I’ll admit, I almost noped right out of this show after the pilot. There was just so much vomit. And then in the next episode, the first feeding was really, really bloody. If it wasn’t for the interesting story twists and the well-drawn characters, I don’t think I would have stuck with it. In fact, I had to look past more vomit and blood in later episodes, especially as more zombies materialize. Nothing was quite as bad as the pilot, though. While the creation of a second zombie was plenty vomit-y, the camera didn’t seem to hold on the scene for quite so long. The significance of a room covered in yellow vomit was already burned into our brains in the pilot, so it wasn’t necessary to show it happening again for very long before we viewers could easily tell what had taken place.

There were a lot of really memorable performances throughout the first season. This is the first time I had seen Drew Barrymore work (she’s had plenty of work over the years, just not much that I have found myself watching), and I was impressed with her comedic chops. Timothy Olyphant also had fantastic comedic timing. I had only heard of him in connection to antihero dramas of the Golden Age like “Deadwood,” so his comedic sense was surprising. The newcomers who played the teens, Abby and Eric, were also quite impressive. Liv Hewson mostly plays Abby as a rebel, but she does have moments of clarity, too, where she realizes that what happened to her mother is a big deal, and it’s okay to not quite know how to react to it. I enjoy Eric for his game-ness to get involved in whatever paranormal hijinks the Hammonds get into.
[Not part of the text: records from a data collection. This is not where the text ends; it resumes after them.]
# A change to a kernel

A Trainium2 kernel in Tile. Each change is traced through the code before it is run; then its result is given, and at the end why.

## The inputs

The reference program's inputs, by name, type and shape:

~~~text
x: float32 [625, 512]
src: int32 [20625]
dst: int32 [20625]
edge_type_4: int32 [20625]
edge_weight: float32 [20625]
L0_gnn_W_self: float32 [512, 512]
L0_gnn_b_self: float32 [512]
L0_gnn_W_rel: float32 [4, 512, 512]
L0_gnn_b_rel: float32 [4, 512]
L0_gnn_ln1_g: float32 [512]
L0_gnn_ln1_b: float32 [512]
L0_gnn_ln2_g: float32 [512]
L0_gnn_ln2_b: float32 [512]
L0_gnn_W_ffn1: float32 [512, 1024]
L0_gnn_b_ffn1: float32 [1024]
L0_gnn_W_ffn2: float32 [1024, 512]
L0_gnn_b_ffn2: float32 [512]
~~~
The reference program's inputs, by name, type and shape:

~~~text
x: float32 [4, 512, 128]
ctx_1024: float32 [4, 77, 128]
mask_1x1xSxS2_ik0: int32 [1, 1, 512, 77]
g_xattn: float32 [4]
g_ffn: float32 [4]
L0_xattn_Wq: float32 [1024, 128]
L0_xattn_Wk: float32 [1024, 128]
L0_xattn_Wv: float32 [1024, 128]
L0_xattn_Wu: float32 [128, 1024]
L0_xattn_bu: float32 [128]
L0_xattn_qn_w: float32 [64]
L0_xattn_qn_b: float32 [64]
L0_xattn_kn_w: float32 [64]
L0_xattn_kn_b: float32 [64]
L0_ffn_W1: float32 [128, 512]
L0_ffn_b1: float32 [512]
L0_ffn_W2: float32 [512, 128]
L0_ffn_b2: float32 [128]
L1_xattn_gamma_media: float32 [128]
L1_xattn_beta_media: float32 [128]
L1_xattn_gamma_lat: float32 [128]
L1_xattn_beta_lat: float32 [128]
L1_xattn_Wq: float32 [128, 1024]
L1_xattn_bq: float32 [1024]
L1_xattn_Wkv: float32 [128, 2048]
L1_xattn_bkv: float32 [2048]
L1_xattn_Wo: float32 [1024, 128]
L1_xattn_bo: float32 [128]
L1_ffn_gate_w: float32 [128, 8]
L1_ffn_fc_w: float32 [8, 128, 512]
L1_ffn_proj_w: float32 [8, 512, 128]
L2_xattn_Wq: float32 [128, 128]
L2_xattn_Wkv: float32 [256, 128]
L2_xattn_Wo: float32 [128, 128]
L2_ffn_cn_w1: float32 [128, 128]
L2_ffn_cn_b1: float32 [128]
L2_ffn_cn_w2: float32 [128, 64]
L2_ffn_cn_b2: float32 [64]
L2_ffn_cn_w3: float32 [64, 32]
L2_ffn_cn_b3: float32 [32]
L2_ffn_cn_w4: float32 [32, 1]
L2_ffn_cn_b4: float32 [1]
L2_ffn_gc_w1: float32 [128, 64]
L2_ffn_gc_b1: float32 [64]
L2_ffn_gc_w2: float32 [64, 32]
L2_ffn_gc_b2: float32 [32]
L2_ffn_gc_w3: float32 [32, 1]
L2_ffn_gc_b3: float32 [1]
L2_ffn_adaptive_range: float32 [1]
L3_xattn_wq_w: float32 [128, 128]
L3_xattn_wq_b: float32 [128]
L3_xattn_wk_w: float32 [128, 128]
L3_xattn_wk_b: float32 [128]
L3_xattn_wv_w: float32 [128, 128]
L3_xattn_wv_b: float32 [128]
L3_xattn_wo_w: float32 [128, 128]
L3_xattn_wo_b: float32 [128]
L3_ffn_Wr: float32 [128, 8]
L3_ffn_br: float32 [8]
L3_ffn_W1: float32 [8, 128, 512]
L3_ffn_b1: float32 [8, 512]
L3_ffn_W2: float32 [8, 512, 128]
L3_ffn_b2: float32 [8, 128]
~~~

I think what m¬akes the show more than a gore fest is that it genuinely tries to explore how Sheila’s transformation affects the rest of her family. Sheila is going through some pretty significant changes. Not only is she craving human flesh, her inhibitions in general have been significantly introduced. She used to be a very uptight, regimented person, but now she’s constantly horny and considering telling her daughter to find herself instead of go to college. This causes problems for the rest of the family, because the Sheila they knew is no longer, and she was the one who kept everything running. Joel feels out of control, and he feels like he should be doing more to protect Sheila, even if she doesn’t really need protecting considering she’s a zombie and all. He’s determined to stand by Sheila and help her figure out life as a zombie, even if she doesn’t think she needs help. The transformation also affects their daughter Abby, who was always a bit of a rebel, but she starts acting out even more after Sheila’s transformation. She starts skipping school and stealing motorcycles. There’s a really touching episode that I’ll get to in a minute where Sheila tries to have some mom/daughter time to right the ship.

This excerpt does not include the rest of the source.